Project A1 Common Questions
Question 6
TypeError: could not convert string to float: 'SF'
Type errors like these usually stem from applying a numeric aggregation function to a non-numeric column as described in the pandas
section of the debugging guide.
Aggregation functions like np.median
and np.mean
are only well-defined for columns with numeric types like int
and float
. Your code is likely trying to aggregate across all columns in training_data
, including those of type str
. Instead of aggregating across the entire DataFrame
, try just selecting the relevant columns.

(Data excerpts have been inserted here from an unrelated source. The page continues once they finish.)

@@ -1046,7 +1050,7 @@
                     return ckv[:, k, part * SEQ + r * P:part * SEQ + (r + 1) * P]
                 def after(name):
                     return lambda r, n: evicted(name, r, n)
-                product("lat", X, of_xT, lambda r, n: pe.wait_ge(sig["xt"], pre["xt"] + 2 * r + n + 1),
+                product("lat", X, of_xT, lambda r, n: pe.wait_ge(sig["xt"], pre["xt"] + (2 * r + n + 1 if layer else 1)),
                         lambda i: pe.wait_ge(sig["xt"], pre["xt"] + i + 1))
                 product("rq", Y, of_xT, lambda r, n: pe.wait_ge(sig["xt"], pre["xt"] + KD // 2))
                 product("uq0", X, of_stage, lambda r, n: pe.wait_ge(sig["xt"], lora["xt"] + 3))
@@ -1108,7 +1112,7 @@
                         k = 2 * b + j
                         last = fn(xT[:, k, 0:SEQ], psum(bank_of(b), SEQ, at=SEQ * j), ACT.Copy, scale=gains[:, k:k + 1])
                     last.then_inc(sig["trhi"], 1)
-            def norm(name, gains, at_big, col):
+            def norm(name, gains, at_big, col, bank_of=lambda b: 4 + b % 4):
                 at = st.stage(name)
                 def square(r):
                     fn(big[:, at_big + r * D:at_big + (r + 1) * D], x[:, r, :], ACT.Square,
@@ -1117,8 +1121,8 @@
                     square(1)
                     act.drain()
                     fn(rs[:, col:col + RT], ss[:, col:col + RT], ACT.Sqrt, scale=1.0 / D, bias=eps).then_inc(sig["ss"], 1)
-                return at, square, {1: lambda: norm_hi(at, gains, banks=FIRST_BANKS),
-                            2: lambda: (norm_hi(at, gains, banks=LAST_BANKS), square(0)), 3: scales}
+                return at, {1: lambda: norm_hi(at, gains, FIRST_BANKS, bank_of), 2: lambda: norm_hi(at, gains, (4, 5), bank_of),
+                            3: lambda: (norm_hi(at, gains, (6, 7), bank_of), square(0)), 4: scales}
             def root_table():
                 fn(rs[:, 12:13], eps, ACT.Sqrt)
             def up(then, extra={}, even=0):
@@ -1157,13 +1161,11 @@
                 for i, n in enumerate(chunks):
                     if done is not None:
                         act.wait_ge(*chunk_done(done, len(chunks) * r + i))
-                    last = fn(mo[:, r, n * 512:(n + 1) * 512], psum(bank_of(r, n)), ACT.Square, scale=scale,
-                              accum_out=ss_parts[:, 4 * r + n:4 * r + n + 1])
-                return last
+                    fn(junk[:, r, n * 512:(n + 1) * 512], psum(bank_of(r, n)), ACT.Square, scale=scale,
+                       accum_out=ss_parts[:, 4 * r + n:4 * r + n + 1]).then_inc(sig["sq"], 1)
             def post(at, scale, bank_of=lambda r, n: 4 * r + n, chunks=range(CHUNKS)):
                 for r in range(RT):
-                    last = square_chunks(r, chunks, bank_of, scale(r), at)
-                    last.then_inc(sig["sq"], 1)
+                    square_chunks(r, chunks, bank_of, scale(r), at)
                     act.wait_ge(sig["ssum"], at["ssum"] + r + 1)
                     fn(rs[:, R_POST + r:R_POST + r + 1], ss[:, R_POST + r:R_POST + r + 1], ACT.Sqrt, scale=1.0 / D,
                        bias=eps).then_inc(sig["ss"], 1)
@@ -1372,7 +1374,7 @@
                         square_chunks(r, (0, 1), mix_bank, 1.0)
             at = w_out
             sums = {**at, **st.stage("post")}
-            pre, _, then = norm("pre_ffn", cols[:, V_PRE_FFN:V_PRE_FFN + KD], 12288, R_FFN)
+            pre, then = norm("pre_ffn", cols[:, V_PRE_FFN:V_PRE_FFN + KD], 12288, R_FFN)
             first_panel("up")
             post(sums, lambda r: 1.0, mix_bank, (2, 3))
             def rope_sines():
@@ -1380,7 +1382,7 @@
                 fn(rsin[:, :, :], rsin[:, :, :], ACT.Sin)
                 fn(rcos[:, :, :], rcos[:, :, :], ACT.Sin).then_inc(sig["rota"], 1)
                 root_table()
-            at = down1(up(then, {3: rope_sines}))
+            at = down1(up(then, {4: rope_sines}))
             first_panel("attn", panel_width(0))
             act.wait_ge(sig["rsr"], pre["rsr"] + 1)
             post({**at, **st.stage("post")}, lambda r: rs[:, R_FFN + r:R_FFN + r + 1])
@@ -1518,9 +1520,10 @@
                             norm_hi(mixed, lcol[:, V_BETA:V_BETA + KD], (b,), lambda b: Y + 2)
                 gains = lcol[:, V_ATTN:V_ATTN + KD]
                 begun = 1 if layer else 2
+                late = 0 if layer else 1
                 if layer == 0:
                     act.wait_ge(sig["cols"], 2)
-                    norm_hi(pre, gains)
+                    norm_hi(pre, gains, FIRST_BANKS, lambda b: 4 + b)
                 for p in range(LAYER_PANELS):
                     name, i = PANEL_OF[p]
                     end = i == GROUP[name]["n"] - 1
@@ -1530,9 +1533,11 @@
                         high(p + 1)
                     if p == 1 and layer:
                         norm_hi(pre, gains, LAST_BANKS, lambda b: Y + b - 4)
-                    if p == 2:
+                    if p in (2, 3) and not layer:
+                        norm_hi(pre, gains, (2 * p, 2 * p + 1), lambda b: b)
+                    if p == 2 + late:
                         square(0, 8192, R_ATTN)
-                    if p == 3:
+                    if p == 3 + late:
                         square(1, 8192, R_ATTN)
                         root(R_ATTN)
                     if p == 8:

TypeError: unhashable type: 'Series'
This error can occur if you try and use Python’s in
to check whether values in a Series
are contained in a list. If you’re trying to perform boolean filtering in this manner, you should look into the .isin
(documentation) function as introduced in HW 2.
Question 7
I’m not sure how to use sklearn
to do One Hot Encoding
A good starting point is to revisit the One Hot Encoding question in Lab 7. It’s recommended you look through this portion of the walkthrough, so you have a good understanding of how to use the OneHotEncoder
object. Pay attention to what each variable represents and the expected outputs of the functions used. Can you map the logic from the lab to this project? A nice way to start is to make a new cell and experiment with examples from the documentation.
My OHE columns contain a lot of NaN
values
This may happen if you try and merge the OHE columns with the training_data
table without making sure both DataFrame
have the same index values. Look into the pd.merge
documentation for ways to resolve this.